Monday, September 05, 2016

We have failed George C. Marshall's First Essential of Peace

Over the course of this weekend I found myself thinking of General George C. Marshall, USA, and what we could profit if we could just have his counsel for a few days - but of course that is silly intellectual vanity.

It really isn't necessary. He left a vast legacy to draw on. It is all right there. All we have to do is read it.

As such, I found myself re-reading his December 11, 1953 Nobel lecture, something I last looked at during Reagan's second administration.

You need to read it all, but I'd like to point you to his comments below about the essential importance of the study of history - especially the parts I highlighted.

It is almost as if our education establishment decided to do the absolute opposite in some ways - but in others took it all on board, but with a selective substitution of ideology for facts. As our education nomenklatrura is worm-eaten by leftists who hated him from the start, this should not be shocking. As always though, one must ask; why no pushback?

Enough of me; here is a man how knows the world as it is.
In this brief discussion, I can give only a very limited treatment of these great essentials to peace. However, I would like to select three more specific areas for closer attention.

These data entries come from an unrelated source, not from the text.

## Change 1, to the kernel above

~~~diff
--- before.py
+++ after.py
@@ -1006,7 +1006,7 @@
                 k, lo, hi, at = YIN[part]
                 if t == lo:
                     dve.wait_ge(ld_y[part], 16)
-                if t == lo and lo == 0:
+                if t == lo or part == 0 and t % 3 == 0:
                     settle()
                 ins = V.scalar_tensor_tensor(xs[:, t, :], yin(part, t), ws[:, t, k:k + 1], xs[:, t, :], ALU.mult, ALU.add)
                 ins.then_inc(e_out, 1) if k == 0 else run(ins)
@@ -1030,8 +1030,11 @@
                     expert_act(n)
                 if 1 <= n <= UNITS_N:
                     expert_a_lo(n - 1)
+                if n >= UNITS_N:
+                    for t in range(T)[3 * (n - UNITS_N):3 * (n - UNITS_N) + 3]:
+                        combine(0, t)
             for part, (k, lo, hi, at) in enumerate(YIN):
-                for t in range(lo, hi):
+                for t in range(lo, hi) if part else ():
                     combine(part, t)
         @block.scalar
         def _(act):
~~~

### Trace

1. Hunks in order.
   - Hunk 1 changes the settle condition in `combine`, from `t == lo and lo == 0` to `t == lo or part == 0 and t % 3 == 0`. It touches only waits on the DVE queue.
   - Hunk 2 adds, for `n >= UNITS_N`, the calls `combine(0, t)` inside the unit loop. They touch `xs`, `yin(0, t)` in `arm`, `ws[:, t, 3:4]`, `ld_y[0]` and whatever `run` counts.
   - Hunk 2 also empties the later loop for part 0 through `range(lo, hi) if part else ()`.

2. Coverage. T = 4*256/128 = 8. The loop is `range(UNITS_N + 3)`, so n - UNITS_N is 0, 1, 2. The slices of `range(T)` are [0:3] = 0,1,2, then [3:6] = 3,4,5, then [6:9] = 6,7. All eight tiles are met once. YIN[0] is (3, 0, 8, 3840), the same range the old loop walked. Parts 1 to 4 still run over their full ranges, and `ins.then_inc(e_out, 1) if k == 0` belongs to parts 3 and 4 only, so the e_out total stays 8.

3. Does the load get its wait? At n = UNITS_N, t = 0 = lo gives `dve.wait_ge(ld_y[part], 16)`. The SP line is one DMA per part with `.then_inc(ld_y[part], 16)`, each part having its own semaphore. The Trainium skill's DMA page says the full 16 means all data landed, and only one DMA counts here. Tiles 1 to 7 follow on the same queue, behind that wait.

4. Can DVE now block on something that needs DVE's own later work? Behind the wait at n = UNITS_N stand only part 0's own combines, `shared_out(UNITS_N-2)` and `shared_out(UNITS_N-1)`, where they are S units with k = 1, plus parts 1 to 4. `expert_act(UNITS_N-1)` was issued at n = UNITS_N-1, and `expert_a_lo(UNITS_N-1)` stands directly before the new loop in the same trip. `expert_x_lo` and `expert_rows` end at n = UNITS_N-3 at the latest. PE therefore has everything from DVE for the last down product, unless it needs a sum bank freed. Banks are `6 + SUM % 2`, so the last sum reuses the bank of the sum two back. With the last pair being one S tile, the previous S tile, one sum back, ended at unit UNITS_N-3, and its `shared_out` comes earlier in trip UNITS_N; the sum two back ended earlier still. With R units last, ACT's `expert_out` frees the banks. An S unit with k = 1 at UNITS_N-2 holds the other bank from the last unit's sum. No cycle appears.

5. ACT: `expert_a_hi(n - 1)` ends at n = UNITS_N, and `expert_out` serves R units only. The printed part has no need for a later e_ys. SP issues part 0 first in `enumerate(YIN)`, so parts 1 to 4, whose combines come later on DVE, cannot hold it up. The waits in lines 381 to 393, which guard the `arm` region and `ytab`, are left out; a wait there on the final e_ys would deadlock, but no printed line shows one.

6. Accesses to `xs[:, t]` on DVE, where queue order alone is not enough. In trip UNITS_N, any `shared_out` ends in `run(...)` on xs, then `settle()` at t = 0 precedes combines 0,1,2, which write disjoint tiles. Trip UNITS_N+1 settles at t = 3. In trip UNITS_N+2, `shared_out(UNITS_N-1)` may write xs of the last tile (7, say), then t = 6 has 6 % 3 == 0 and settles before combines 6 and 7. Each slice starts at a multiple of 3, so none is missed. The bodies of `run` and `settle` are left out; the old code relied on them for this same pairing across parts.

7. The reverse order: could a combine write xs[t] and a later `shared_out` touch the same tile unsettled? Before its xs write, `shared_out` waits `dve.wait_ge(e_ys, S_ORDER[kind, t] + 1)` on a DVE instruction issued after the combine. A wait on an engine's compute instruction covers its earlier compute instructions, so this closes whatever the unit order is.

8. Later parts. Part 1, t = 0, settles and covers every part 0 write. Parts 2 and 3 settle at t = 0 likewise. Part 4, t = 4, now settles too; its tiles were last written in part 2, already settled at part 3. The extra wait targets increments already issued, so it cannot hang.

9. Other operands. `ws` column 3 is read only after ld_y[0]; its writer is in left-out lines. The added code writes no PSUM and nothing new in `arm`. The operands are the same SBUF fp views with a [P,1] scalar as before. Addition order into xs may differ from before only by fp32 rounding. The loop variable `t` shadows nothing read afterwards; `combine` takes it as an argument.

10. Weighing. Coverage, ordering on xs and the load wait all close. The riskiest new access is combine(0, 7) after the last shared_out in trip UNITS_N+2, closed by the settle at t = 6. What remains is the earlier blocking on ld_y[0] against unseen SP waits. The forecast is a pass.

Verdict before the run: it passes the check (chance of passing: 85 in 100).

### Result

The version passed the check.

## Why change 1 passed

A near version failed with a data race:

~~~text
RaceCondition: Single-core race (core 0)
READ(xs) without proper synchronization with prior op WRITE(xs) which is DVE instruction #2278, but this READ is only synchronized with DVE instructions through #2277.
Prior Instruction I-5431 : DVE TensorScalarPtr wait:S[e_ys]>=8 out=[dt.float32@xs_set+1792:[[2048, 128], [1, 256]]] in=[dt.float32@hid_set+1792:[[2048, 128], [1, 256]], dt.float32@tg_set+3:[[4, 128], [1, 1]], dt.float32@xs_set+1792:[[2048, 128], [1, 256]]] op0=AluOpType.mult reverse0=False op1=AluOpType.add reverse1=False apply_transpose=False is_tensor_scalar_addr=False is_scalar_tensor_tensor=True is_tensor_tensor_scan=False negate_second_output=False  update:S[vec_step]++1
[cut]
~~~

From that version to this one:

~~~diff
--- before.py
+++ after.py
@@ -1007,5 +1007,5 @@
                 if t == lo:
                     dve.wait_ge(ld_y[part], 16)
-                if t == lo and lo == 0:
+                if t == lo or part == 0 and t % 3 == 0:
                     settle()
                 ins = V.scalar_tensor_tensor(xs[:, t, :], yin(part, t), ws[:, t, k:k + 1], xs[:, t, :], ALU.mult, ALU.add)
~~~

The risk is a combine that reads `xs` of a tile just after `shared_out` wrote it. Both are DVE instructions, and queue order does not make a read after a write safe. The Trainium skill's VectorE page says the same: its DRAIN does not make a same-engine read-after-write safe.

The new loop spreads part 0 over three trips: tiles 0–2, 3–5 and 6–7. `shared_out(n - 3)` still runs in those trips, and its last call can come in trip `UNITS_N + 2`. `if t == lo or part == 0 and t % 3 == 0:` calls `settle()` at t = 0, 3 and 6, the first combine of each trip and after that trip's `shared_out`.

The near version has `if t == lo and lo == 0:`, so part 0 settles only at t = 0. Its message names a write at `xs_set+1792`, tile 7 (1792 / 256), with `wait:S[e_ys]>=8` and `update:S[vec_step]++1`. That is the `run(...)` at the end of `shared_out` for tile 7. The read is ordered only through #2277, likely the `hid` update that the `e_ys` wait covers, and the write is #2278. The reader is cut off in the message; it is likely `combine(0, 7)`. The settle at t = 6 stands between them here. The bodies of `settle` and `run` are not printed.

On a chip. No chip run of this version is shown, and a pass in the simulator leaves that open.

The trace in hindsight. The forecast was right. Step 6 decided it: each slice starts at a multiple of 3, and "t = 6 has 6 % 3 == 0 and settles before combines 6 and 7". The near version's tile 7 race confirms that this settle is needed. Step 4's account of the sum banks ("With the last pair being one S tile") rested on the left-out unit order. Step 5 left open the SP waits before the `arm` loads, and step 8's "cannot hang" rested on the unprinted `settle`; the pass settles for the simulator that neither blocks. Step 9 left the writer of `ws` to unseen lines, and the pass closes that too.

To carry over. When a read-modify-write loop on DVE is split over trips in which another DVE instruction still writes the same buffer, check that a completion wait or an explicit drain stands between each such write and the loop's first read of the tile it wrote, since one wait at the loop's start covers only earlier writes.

The first relates to the possibilities of better education in the various factors affecting the life of peaceful security, both in terms of its development and of its disruption. Because wisdom in action in our Western democracies rests squarely upon public understanding, I have long believed that our schools have a key role to play. Peace could, I believe, be advanced through careful study of all the factors which have gone into the various incidents now historical that have marked the breakdown of peace in the past. As an initial procedure our schools, at least our colleges but preferably our senior high schools, as we call them, should have courses which not merely instruct our budding citizens in the historical sequence of events of the past, but which treat with almost scientific accuracy the circumstances which have marked the breakdown of peace and have led to the disruption of life and the horrors of war.

There may perhaps have been a "last clear chance" to avoid the tragic conflagrations of our century. In the case of World War II, for example, the challenge may well have come in the early thirties, and passed largely unrecognized until the situation was unlikely to be retrieved. We are familiar with specific events such as the march into the Rhineland or aggression in Ethiopia or Manchuria. Perhaps there was also a last clear chance to begin to build up the strength of the democracies to keep the military situation in equilibrium. There may also have been a last clear chance to penetrate to the spirit of the peoples of the nations threatening the peace, and to find ways of peaceful adjustment in the economic field as well. Certainly, had the outcome of the war, with its devastation and disruption, been foreseen, and had there been an understanding on all sides of the problems that were threatening the peace, I feel sure that many possibilities for accommodation would have been much more thoroughly explored.

It is for this reason that I believe our students must first seek to understand the conditions, as far as possible without national prejudices, which have led to past tragedies and should strive to determine the great fundamentals which must govern a peaceful progression toward a constantly higher level of civilization. There are innumerable instructive lessons out of the past, but all too frequently their presentation is highly colored or distorted in the effort to present a favorable national point of view. In our school histories at home, certainly in years past, those written in the North present a strikingly different picture of our Civil War from those written in the South. In some portions it is hard to realize they are dealing with the same war. Such reactions are all too common in matters of peace and security. But we are told that we live in a highly scientific age. Now the progress of science depends on facts and not fancies or prejudice. Maybe in this age we can find a way of facing the facts and discounting the distorted records of the past.

I am certain that a solution of the general problem of peace must rest on broad and basic understanding on the part of its peoples. Great single endeavors like a League of Nations, a United Nations, and undertakings of that character, are of great importance and in fact absolutely necessary, but they must be treated as steps toward the desired end.

We must depend in large measure on the impartiality of those who teach. Their approach must be on a scientific basis in order to present the true facts. The scientists, no matter of what nationality, make a common approach to their problems.